Exercise objective —
Where does the string "bank" occur in the entries below? Copy every line where it does.

Source records —
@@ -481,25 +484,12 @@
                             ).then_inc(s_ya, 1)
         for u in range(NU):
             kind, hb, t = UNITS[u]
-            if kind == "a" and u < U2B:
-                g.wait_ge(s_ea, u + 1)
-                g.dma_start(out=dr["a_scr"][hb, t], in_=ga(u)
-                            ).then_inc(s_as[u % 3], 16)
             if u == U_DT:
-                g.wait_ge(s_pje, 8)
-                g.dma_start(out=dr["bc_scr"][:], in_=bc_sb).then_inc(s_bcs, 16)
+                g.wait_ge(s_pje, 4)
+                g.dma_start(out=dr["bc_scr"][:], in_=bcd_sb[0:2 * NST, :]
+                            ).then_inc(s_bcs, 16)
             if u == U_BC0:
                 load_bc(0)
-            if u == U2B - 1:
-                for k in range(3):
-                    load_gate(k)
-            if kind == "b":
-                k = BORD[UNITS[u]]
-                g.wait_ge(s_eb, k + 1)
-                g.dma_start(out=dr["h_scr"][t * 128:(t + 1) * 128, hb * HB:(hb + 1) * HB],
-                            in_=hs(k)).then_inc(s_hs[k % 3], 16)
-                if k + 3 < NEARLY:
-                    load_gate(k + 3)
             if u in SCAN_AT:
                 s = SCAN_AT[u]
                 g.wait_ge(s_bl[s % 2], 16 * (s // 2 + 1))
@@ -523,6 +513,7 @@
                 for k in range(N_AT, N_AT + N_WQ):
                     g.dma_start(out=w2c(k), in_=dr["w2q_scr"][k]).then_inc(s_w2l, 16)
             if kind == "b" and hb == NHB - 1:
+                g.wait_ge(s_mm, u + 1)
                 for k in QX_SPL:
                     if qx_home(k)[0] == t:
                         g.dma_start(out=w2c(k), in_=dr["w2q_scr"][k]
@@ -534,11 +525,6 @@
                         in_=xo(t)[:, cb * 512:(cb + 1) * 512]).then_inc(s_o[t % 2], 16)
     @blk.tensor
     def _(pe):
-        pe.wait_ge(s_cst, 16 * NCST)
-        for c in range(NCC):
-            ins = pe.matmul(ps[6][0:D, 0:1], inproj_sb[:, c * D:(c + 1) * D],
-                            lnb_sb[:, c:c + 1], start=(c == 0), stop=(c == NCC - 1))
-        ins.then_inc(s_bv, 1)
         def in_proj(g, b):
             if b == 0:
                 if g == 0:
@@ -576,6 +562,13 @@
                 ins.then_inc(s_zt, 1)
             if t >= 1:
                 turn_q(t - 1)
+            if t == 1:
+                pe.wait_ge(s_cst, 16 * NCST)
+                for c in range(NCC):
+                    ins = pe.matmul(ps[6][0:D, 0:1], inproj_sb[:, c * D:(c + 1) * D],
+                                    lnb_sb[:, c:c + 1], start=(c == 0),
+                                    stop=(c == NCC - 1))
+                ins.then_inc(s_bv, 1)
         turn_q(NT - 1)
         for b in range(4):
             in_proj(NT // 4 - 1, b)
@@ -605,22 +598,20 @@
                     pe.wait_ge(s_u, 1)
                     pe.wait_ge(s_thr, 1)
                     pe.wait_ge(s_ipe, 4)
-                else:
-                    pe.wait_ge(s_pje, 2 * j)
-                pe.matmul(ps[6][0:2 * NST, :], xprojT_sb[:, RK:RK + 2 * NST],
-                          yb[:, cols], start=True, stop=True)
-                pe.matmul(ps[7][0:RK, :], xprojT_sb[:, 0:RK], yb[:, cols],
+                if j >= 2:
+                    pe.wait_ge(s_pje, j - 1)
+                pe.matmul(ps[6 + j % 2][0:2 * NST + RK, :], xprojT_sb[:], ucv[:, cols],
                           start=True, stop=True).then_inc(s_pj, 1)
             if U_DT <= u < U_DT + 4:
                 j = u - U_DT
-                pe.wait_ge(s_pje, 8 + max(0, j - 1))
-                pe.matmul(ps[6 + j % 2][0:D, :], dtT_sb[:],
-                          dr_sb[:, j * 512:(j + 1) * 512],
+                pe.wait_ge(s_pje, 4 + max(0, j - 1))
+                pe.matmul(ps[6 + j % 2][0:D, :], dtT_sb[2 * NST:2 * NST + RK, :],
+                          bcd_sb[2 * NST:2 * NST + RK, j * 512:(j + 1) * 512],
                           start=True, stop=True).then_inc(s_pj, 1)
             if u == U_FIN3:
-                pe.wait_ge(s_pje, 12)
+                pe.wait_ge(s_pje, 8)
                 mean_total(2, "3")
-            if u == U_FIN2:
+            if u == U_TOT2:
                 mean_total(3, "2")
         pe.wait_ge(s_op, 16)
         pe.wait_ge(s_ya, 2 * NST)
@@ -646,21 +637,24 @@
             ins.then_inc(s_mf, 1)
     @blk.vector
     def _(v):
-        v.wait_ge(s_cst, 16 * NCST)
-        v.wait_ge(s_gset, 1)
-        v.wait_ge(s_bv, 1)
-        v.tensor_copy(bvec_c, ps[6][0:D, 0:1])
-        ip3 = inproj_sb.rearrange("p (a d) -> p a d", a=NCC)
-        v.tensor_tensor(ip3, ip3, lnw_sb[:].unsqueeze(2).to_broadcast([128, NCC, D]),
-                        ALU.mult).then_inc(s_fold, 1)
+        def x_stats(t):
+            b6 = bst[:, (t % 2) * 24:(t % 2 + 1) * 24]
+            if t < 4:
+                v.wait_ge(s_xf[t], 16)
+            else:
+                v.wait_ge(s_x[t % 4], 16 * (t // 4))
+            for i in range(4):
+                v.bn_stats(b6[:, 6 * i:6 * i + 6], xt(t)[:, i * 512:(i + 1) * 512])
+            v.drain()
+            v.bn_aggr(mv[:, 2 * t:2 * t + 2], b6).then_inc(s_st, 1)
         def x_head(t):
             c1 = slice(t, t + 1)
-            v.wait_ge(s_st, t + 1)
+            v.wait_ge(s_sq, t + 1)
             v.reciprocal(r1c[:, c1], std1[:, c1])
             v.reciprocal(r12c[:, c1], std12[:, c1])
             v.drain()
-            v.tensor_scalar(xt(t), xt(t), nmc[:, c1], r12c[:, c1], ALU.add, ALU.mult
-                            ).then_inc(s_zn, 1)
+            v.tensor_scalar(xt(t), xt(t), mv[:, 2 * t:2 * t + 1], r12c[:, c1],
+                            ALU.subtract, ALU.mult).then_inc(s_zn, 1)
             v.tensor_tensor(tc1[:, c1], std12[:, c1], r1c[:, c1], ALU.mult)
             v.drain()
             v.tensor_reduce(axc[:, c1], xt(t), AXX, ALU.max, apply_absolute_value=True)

...

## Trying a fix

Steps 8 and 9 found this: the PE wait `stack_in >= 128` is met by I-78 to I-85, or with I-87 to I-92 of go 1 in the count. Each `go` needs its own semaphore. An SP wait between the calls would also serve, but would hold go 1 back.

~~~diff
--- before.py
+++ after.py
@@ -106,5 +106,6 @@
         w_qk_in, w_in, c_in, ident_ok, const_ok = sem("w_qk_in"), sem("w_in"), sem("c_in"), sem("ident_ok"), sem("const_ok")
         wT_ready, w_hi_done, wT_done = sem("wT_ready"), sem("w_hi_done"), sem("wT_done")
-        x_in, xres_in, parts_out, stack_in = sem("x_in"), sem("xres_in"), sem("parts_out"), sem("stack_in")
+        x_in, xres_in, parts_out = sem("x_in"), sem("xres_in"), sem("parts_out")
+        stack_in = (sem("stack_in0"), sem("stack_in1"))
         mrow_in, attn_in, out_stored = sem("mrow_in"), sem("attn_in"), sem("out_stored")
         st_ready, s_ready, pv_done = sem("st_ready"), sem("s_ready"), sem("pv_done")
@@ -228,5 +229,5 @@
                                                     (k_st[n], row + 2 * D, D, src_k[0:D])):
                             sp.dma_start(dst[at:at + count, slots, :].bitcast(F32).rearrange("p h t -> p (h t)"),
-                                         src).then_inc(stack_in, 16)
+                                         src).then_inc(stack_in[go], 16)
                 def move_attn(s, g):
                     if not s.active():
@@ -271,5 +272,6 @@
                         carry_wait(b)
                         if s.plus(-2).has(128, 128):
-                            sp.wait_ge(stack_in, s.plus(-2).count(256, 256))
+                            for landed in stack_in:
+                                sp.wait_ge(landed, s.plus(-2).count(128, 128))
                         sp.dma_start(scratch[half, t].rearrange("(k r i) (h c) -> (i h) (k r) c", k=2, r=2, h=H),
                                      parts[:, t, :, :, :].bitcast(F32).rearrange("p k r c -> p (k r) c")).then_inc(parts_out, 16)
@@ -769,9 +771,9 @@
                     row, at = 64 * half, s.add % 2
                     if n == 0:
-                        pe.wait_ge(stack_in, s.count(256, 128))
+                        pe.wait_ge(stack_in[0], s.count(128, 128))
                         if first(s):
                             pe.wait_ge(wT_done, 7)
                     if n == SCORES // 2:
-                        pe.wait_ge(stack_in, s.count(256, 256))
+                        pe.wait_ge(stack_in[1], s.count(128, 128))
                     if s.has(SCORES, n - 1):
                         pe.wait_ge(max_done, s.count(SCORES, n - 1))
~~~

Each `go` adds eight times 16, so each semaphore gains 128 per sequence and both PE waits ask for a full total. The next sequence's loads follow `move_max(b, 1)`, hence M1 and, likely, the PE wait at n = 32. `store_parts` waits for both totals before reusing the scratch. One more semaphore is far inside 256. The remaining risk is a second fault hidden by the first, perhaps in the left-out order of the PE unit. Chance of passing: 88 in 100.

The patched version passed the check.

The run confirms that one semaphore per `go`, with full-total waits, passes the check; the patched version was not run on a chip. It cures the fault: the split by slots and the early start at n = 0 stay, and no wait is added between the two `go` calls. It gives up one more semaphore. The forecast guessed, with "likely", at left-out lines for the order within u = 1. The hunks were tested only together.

...

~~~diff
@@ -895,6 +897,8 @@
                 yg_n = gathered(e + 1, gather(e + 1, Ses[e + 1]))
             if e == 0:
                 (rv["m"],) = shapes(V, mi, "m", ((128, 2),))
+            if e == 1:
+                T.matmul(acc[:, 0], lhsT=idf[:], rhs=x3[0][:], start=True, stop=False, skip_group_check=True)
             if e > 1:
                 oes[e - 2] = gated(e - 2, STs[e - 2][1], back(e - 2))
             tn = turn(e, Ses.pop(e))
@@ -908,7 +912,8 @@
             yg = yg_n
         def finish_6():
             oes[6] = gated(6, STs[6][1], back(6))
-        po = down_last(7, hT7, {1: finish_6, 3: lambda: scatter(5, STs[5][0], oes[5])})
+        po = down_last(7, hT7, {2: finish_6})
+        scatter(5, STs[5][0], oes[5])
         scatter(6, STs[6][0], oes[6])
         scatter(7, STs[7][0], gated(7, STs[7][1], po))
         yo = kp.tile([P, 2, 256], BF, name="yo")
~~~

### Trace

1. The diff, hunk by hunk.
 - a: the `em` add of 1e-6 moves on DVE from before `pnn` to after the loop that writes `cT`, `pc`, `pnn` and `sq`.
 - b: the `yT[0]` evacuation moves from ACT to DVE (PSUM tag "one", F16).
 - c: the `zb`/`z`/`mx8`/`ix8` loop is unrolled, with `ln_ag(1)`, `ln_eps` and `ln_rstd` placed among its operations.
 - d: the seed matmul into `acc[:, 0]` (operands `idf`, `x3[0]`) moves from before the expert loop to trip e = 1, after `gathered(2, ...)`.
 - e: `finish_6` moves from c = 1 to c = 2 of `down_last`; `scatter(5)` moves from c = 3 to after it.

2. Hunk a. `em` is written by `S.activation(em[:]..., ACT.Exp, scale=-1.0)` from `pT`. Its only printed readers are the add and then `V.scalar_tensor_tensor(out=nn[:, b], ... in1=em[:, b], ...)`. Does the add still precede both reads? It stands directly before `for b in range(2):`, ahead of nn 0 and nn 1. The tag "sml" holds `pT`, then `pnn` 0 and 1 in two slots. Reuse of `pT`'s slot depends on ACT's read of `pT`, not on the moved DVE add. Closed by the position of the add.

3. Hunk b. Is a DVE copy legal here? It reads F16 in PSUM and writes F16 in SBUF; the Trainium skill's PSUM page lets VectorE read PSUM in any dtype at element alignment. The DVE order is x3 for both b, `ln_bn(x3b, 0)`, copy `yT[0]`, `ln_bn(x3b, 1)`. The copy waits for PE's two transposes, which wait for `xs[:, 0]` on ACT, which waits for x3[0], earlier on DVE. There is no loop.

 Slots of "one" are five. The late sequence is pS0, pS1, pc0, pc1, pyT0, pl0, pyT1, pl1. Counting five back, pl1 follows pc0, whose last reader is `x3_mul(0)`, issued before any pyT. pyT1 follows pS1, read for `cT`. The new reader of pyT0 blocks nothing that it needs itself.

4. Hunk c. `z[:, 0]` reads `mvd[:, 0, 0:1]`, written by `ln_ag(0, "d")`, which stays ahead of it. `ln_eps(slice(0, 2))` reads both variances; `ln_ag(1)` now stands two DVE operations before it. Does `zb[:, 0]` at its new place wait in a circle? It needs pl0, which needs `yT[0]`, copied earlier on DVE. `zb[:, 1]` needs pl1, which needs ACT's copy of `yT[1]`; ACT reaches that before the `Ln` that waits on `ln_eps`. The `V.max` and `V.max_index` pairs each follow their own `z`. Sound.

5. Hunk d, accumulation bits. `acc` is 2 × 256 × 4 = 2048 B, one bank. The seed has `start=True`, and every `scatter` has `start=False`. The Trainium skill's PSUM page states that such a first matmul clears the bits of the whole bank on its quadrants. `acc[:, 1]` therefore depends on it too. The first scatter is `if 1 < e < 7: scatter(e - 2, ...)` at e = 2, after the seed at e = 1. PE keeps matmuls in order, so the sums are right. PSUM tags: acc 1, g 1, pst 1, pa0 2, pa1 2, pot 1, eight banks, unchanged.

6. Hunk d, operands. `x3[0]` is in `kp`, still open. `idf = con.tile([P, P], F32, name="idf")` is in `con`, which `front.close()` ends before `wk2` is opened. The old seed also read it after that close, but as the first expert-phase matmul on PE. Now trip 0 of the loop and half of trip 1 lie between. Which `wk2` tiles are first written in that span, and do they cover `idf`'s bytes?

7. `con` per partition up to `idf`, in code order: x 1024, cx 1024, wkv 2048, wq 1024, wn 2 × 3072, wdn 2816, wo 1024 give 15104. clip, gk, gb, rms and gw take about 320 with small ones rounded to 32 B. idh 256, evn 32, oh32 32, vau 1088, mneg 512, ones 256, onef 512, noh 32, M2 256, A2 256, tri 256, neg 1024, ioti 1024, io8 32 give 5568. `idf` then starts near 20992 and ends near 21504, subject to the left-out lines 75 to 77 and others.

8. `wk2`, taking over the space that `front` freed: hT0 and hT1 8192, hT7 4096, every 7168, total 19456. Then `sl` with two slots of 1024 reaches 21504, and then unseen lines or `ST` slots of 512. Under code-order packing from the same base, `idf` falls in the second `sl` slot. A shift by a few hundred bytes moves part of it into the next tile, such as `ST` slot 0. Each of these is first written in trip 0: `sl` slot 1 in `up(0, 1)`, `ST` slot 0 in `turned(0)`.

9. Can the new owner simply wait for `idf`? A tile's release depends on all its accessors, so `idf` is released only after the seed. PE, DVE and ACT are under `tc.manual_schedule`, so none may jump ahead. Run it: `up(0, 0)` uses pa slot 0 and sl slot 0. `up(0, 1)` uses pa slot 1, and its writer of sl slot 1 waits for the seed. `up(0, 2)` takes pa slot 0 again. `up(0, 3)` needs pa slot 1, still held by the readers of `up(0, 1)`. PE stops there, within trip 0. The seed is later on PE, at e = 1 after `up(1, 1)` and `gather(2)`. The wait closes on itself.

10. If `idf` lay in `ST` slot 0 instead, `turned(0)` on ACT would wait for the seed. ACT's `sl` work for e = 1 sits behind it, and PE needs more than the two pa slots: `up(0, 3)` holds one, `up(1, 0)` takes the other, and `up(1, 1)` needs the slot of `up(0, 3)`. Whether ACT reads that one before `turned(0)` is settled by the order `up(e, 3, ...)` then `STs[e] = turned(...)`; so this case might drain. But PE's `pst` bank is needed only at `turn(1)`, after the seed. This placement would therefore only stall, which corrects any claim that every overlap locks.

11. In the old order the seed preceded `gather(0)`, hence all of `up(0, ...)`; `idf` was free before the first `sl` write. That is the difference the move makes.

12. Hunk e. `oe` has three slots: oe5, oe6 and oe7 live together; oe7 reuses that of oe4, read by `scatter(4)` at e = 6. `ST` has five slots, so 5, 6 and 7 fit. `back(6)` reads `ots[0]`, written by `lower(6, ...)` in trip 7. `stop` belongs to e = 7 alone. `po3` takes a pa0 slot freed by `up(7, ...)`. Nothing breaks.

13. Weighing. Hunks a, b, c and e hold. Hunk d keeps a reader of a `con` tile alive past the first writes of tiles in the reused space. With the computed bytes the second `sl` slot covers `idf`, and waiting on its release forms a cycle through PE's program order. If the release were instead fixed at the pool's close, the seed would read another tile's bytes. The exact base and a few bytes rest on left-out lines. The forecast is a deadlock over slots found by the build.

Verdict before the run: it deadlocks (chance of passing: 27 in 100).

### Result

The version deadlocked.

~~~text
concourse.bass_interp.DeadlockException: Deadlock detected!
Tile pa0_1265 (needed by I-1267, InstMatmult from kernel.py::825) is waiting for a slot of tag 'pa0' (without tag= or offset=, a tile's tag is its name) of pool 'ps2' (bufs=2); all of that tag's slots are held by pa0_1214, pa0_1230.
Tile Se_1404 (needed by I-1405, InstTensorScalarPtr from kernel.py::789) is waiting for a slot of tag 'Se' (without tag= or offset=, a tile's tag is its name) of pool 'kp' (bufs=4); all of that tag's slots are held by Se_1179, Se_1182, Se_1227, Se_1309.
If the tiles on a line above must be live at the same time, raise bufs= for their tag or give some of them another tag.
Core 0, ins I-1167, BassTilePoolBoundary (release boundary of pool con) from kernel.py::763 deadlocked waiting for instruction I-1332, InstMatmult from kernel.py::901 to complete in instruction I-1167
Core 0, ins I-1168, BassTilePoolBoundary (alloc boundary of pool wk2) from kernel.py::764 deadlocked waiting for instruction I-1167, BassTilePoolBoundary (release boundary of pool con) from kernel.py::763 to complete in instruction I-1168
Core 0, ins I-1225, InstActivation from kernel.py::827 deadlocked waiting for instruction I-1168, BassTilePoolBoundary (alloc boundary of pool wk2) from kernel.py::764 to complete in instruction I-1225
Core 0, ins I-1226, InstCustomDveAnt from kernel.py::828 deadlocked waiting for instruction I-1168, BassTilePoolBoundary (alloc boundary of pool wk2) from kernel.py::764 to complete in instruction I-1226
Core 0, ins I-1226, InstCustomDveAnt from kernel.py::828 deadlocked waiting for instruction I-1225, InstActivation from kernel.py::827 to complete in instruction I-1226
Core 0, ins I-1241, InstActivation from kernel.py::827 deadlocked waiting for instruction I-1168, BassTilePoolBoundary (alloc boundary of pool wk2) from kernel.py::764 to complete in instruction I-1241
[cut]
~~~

Response —
5. Hunk d, accumulation bits. `acc` is 2 × 256 × 4 = 2048 B, one bank. The seed has `start=True`, and every `scatter` has `start=False`. The Trainium skill's PSUM page states that such a first matmul clears the bits of the whole bank on its quadrants. `acc[:, 1]` therefore depends on it too. The first scatter is `if 1 < e < 7: scatter(e - 2, ...)` at e = 2, after the seed at e = 1. PE keeps matmuls in order, so the sums are right. PSUM tags: acc 1, g 1, pst 1, pa0 2, pa1 2, pot 1, eight banks, unchanged.
10. If `idf` lay in `ST` slot 0 instead, `turned(0)` on ACT would wait for the seed. ACT's `sl` work for e = 1 sits behind it, and PE needs more than the two pa slots: `up(0, 3)` holds one, `up(1, 0)` takes the other, and `up(1, 1)` needs the slot of `up(0, 3)`. Whether ACT reads that one before `turned(0)` is settled by the order `up(e, 3, ...)` then `STs[e] = turned(...)`; so this case might drain. But PE's `pst` bank is needed only at `turn(1)`, after the seed. This placement would therefore only stall, which corrects any claim that every overlap locks.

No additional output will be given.